From an order flow perspective, it means that sellers are willing to sell after each pullback (as we can see what happened when the price hit the falling trend line) and it could also suggest that a breakout below the support zone will happen in the near-term.

Alt text: EURUSD technical analysis

If that will materialize, the odds of the price continuing to slump towards 1.0500 support zone until the end of 2019 are high, considering that Europe is in a much worse economic condition than the US.

Slowing economic activity in Germany doubled by the conflict between the Italian extremist government and the EU + an uncertain Brexit outcome  could continue to weigh heavily on the Euro price.

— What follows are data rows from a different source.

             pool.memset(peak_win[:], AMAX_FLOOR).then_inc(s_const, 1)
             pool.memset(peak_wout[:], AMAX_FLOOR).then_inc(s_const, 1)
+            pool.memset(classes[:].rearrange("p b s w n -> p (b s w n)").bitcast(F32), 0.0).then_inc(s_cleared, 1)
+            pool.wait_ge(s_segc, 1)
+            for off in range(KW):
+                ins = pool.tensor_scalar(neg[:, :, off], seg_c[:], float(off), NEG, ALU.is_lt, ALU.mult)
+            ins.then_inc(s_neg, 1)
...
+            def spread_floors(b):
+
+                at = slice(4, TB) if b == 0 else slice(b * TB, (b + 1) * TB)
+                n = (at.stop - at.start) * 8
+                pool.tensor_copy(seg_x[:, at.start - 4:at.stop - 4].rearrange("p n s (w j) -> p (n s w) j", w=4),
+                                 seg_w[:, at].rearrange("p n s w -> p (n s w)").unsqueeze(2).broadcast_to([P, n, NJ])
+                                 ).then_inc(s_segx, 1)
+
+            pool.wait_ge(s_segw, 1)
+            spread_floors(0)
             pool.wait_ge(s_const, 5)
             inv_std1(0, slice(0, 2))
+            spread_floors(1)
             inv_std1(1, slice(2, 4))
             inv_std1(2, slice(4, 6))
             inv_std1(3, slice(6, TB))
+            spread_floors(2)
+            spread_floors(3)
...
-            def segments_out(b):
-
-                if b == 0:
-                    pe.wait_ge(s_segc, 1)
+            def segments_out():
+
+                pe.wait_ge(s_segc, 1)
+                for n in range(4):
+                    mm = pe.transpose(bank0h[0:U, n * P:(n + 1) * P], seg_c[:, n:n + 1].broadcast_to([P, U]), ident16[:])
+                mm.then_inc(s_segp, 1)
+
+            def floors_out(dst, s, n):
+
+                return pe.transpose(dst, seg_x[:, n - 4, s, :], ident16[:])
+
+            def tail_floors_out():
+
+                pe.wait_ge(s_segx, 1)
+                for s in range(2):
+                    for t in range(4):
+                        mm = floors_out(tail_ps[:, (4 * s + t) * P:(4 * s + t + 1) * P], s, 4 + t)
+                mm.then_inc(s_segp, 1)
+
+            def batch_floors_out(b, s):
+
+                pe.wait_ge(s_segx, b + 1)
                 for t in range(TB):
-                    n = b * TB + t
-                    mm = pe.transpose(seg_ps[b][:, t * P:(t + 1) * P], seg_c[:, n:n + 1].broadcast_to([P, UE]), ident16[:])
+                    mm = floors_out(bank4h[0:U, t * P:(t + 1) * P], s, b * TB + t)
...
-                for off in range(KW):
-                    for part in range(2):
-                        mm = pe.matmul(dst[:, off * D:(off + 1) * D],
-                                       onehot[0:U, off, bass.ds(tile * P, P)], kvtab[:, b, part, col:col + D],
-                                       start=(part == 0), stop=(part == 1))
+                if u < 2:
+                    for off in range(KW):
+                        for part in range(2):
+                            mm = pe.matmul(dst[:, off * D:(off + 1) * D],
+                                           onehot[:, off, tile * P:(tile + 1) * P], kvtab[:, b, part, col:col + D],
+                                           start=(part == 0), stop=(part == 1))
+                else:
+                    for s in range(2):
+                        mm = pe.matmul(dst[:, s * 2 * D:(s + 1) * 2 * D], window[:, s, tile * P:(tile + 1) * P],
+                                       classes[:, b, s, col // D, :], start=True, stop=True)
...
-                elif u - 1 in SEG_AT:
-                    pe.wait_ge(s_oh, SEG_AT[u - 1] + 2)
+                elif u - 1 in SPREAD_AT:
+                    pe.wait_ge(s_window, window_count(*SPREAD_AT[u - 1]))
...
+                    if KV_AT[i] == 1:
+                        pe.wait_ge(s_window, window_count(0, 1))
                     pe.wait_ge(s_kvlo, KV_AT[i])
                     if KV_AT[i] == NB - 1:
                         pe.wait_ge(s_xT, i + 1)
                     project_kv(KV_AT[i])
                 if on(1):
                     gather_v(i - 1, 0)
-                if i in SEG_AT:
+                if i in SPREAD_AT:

We can also see the EURUSD performance as a bearish parabolic structure, which at the present time point towards further losses. In order to negate the current bearish conditions, buyers will have a heavy task of driving the price above the daily 200 simple moving average. The price did not trade above it since May 2018, and we suspect any attempt by the buyers to break above the MA will be met with heavy selling orders.

With no sign of improvement both from an economic and political standpoint, the EURUSD is doomed to continue to edge, especially if we consider that the Federal Reserve already confirmed it will keep monetary policy unchanged in the near term. The most important sign of the bearish move continuing lower will be the breakout below 1.1120, which is what the sellers will need to watch very carefully.